For many years I shied away from saying I was a dancer because I felt it was pretentious. Sure, I danced every day, it was part of my discipline, but I didn’t feel real. I have always been a visual learner and have never really liked memorising choreography, though my initial performance opportunities were all in tribal fusion, dancing others’ choreographies. It wasn’t until ATS® sank into my bones that I felt I wasn’t just dancing.
At the recent amazing workshops with Jesse Stainbridge in London, some of my fellow teachers and I were talking about dance habits, and the levels of seriousness students bring to class. Many students come to class to have fun and shimmy away a weeknight and others fall in love with the dance and let it become a big part of their lives. Both kinds of students are important, but if you are the later, how do you go from just dancing to being a dancer?

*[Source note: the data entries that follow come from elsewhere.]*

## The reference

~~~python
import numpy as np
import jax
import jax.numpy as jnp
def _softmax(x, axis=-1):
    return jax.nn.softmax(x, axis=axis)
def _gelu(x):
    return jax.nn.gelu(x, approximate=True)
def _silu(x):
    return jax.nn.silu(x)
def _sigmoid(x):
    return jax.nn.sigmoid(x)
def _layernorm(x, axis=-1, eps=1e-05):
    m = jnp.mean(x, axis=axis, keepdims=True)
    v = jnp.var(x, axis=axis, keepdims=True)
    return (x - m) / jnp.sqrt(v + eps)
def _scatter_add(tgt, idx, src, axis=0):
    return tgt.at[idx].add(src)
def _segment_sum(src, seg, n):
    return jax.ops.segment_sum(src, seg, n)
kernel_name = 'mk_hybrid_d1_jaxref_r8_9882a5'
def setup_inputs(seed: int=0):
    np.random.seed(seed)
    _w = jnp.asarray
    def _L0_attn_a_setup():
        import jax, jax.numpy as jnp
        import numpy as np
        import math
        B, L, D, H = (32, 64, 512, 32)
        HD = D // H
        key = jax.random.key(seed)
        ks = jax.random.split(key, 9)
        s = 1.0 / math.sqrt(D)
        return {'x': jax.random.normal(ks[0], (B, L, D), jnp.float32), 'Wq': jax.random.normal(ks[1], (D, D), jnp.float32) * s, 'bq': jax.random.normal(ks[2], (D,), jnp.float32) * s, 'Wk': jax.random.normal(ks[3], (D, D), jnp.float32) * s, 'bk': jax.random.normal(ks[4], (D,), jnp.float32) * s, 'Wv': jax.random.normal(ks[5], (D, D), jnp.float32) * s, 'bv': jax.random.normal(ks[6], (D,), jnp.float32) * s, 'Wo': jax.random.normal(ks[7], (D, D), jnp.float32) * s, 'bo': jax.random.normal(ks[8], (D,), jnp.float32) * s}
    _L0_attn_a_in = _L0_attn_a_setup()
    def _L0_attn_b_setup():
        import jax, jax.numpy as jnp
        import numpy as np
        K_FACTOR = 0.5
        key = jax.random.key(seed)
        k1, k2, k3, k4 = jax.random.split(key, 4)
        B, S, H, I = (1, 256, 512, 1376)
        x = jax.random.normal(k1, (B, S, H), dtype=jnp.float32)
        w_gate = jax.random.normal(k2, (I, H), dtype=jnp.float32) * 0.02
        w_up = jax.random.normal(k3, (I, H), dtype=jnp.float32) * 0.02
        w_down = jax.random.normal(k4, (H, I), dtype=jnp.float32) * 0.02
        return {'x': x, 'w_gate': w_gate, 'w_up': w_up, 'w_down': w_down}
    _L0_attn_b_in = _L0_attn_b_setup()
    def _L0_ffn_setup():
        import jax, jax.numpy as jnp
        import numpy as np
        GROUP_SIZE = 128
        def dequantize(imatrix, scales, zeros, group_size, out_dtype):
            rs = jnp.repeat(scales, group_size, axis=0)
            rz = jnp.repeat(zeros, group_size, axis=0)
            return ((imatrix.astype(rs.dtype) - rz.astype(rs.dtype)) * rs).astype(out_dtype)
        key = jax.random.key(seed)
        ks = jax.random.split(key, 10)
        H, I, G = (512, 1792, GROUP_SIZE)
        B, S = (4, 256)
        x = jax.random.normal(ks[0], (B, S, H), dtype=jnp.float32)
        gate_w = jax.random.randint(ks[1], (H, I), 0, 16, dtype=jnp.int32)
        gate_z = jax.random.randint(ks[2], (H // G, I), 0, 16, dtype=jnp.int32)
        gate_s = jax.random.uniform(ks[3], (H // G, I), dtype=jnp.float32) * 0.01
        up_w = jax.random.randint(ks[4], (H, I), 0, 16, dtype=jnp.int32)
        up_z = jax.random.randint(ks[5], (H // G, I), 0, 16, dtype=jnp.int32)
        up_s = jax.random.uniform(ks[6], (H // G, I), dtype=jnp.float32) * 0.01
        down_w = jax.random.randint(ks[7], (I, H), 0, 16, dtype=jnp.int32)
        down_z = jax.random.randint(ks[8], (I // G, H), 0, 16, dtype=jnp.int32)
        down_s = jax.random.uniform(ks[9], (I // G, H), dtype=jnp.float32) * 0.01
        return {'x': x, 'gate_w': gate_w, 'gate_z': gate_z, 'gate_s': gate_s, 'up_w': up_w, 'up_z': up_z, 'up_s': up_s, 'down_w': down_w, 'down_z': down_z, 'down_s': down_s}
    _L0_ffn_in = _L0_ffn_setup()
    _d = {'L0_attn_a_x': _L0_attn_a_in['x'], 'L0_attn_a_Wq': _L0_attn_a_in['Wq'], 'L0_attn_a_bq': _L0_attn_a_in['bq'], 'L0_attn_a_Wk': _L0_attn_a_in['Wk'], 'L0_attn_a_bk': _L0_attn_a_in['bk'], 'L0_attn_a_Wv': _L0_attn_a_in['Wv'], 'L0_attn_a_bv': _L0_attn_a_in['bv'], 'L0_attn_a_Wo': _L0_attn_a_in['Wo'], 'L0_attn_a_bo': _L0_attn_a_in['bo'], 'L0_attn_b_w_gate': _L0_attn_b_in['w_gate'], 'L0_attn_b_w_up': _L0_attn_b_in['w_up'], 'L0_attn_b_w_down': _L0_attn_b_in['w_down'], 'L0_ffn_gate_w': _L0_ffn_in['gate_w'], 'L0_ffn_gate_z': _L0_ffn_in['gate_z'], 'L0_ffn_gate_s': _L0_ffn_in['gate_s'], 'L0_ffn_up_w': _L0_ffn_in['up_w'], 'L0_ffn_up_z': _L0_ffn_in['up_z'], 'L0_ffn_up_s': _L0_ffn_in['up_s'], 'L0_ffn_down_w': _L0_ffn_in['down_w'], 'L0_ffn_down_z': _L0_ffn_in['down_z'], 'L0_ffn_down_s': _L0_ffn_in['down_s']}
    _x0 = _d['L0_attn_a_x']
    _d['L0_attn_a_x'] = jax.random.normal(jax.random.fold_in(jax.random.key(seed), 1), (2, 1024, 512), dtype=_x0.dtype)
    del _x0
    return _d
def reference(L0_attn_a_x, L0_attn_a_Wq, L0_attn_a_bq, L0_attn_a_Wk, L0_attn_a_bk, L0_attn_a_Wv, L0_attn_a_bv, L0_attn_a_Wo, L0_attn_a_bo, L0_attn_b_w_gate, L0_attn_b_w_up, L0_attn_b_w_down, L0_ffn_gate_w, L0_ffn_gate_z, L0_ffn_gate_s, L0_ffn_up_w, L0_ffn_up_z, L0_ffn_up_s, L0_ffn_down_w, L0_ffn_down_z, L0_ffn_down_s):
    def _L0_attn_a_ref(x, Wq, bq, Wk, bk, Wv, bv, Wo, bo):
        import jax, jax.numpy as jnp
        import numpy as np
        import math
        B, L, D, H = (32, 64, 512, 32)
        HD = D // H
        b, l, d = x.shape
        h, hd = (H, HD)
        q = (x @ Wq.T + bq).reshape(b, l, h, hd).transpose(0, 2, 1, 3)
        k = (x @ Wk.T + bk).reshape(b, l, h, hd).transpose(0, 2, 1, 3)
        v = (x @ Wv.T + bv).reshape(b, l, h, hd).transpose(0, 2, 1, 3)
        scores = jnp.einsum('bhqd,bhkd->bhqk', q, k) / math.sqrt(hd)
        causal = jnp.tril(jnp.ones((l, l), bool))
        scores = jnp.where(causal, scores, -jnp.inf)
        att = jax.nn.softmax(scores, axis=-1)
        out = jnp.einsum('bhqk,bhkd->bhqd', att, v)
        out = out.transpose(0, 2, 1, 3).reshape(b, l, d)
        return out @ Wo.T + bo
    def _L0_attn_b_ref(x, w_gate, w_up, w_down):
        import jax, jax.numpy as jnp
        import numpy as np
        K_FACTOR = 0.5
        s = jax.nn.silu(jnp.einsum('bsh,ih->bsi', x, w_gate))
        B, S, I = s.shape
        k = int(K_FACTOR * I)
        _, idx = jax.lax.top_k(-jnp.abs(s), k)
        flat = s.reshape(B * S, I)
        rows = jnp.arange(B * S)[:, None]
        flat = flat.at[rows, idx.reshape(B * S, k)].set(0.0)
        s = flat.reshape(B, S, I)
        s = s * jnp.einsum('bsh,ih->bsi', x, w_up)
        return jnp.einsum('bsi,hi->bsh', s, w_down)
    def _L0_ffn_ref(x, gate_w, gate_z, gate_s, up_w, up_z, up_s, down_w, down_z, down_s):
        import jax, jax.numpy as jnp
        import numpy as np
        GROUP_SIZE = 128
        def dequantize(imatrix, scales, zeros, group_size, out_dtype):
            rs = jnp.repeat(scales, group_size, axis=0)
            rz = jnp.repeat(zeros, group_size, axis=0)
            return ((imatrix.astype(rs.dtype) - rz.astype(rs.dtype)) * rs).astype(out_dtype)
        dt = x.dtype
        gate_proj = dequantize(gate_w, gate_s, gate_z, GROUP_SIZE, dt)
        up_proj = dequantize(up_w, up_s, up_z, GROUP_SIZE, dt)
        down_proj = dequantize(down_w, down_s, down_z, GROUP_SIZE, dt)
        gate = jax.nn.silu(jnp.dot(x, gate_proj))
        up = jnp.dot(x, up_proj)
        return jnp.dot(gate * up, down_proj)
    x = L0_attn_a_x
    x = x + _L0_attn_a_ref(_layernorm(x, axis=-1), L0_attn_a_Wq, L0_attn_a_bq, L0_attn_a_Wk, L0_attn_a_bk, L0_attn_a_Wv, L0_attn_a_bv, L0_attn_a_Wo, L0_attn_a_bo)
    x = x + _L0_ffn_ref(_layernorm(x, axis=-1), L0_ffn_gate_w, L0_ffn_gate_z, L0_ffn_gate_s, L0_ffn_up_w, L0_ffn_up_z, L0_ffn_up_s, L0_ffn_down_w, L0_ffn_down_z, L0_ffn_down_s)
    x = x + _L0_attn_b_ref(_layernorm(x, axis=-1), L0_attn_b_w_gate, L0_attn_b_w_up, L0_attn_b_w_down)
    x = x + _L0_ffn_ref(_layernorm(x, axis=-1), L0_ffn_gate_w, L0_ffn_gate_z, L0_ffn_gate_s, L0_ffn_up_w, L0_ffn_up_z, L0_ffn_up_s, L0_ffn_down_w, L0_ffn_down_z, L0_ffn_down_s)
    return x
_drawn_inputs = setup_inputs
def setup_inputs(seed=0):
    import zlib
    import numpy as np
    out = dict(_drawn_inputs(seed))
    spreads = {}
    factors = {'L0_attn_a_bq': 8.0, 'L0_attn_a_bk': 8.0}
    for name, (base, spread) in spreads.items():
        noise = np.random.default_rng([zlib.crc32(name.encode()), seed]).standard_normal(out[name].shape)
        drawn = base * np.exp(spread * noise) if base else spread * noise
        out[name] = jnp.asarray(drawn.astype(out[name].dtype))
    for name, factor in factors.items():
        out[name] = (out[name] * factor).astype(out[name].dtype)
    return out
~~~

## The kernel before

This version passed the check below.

The answer is devotion and discipline. Prioritising the dance, letting consistent practice be a kind of meditation, and leaving your ego out of it. Concretely, what does this mean? I’ll share a bit of my journey.
When I first tried ATS®, I was overwhelmed by it all. The only thing I could do at first was zill, and not very well. Since I didn’t have a regular teacher, I had to rely on the DVDs to practice and I became overly reliant on visual prompts and drilling. I was in a rut, I’d reached a plateau after daily drilling for a couple of years.
I used Carolena’s first book, The Art of Belly Dance, to begin a dance practice. It came with zills that I used for years until I upgraded to Saroyans! Her suggestions and pictures in this book prompted me to rely less on visual based drilling and just let the moves come from me. I wasn’t just dancing, I was becoming a dancer.
The next step was taking control of my dance, looking at it objectively and organizing my movement vocabulary. Just like when I learned to speak Spanish and was increasing my vocabulary, I used flash cards to keep track of the movements in the dance. Using the master list generously created by Marwen/Julie de St Blanquat, I made a deck. Each movement had a card, colour coded between fast, slow and multi-dancer combinations. (For several years I was dancing this group dance form alone and those group combos were saved for a day when I had others to dance with).
I started to collect songs into playlists using Spotify. These were any song that would draw the dance out of me, from Johnny Cash’s Hurt to Outkast’s Hey Ya, as well as other traditional songs. I would never perform using these pop songs but they were great to get me dancing. I would draw a couple of cards from my pack and dance them to these songs, working on transitions and musicality– did this move go with parts of the song I was dancing to? If not, why? Everything became an experiment and I stopped worrying about getting technique perfect, I just trusted it was there. I was becoming a dancer.
I would note down on the card any revelations I had while dancing, anything I wanted to clarify when I met with a teacher, anything I knew I needed to work on. I still have these cards but I don’t use them in my practice anymore. The movements have become completely organic, part of me, a dancer.
How has your practice changed over your dance journey? When did you consider yourself a dancer?